I can assure you that Hollywood actors don’t typically cite Greek philosophers. Lance Reddick is not your typical actor. But then, Won’t Back Down, which stars the Oscar-nominated actresses Maggie Gyllenhaal and Viola Davis as a parent and teacher trying to wrest control of their failing elementary school from an unconcerned bureaucracy, isn’t your typical feature film, either.
For example, movie critics don’t ordinarily find themselves targets of a propaganda campaign. But this reviewer received multiple emails from interest groups attacking Won’t Back Down in the weeks before its release. The president of the American Federation of Teachers wrote that “the film contains several egregiously misleading scenes with the sole purpose of undermining people’s confidence in public education, public school teachers and teachers unions.” And the Center for Media and Democracy warned: “The emotionally engaging Hollywood film Won’t Back Down [promotes education reform supported by] two controversial right-wing organ-izations: the American Legislative Exchange Council (ALEC) and the Heartland Institute.”
It is, indeed, emotionally engaging: This gripping drama presents an unflinching portrait of the sad reality of American public education. More gratifying is that it suggests, with the help of its skilled cast, how unlucky children might be offered a happier fate.
Won’t Back Down has provoked the sort of protests normally reserved for religious dramas directed by Mel Gibson. Twentieth Century Fox screened it at both political conventions, sparking a demonstration at the Democratic gathering in Charlotte. The New York premiere last month featured protesters carrying signs reading, “Won’t Back Down, get out of town.”
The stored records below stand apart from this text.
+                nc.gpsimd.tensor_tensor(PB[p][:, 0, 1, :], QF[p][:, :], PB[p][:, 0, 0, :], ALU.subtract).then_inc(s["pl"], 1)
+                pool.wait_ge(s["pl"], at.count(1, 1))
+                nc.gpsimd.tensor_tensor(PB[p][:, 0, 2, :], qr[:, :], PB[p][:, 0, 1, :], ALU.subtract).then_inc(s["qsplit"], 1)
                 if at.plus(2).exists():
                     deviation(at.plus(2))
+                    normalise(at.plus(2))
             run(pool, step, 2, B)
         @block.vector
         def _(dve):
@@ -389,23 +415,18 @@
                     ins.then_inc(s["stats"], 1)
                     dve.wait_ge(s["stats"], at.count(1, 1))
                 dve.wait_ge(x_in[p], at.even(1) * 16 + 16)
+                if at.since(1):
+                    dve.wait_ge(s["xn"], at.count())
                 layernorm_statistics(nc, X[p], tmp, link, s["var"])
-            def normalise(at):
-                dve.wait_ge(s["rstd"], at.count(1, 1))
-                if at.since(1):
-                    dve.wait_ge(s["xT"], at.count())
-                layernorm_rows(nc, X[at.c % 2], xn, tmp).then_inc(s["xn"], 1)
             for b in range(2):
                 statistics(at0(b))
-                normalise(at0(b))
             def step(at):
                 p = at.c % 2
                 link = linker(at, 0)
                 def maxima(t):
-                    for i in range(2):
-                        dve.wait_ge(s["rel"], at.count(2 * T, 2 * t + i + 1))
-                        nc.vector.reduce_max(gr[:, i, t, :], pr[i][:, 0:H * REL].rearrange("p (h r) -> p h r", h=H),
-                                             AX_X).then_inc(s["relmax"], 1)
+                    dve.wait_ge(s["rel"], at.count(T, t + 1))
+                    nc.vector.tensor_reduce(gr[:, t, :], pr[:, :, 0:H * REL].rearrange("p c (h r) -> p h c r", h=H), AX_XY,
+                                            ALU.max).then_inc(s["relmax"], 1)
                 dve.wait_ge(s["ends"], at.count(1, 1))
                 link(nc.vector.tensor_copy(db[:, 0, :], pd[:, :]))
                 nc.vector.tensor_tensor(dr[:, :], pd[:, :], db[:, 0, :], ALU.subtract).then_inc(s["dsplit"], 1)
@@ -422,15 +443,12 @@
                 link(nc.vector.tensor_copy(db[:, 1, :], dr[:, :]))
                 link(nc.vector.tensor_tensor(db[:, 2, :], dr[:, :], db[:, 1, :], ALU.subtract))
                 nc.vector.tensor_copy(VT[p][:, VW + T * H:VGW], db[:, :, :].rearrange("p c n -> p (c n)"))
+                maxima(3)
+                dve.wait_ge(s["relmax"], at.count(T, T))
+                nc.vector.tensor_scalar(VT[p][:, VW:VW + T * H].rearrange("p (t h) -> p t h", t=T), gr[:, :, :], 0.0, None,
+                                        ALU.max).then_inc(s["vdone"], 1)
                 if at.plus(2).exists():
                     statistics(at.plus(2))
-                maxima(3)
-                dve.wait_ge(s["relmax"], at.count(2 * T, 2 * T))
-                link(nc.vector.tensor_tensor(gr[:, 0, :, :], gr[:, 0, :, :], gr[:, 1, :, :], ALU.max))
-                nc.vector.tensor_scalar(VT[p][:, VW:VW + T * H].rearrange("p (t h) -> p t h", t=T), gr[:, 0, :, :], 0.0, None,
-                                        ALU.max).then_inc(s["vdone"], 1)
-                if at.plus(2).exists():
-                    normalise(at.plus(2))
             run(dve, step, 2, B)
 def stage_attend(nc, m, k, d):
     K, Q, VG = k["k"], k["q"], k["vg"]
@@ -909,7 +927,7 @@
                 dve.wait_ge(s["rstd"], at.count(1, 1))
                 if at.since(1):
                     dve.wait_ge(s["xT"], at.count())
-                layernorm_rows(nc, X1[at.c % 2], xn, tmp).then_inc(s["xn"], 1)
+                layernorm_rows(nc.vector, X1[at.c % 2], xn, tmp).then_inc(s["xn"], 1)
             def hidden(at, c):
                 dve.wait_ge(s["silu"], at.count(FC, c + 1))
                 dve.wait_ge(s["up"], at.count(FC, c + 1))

Lance Reddick, talking to me before the film hit theaters, wryly predicts that it will “get people talking.” But, he adds, “At the end of the day, as the saying goes, talk is cheap. I don’t know that one film is going to change things.” Spending resources in an election year to influence movie critics signals that the nation’s largest teachers’ union thinks it could, and Reddick admits he holds out hope it will. That’s why he signed on: “The way the system is set up now is not working.”
Reddick, who struggled as a young actor to get his own daughter out of public schools, is proud to play a part in Won’t Back Down. “I thought it was an important film,” he says. “Because of how controversial the subject was and the head-on attacks, I was surprised that it was getting made.” Reddick plays the husband of Viola Davis’s teacher, who is worn down by the system but is finally inspired to fight it. “I’ll be honest with you: I did question whether I wanted to do the role, because it felt so peripheral.”
But it was Aristotle who persuaded him. Reddick believes that film and television can change hearts and minds. “You can kind of trick people,” he says. “Like Aristotle said, you can entertain and instruct.”
Reddick has an impressive pedigree: The 49-year-old son of Baltimore teachers, he studied music composition at Peabody and Eastman and drama at Yale. “I wanted to major in philosophy, but I was afraid I wasn’t smart enough,” he says. He was exposed to Aristotle outside the classroom: “I stumbled upon Ayn Rand when I was 18 and she changed my life.”
Like Paul Ryan, Reddick is quick to note that he doesn’t agree with everything the author of Atlas Shrugged wrote, but her obsession with Aristotle stuck with him. “I don’t want to go off on a tangent about her stuff,” he says, but her “Romantic Manifesto completely changed my idea about aesthetics. . . . One thing Ayn Rand was trying to say over and over again was learn to think for yourself. And trust what you think. It’s part of what gave me the courage to finally leave music school and say I don’t want to be a classical composer.”
Reddick doesn’t seem to have mentioned his affinity for Ayn Rand in earlier interviews. Have I found a rare conservative—or at any rate, a libertarian—in Hollywood?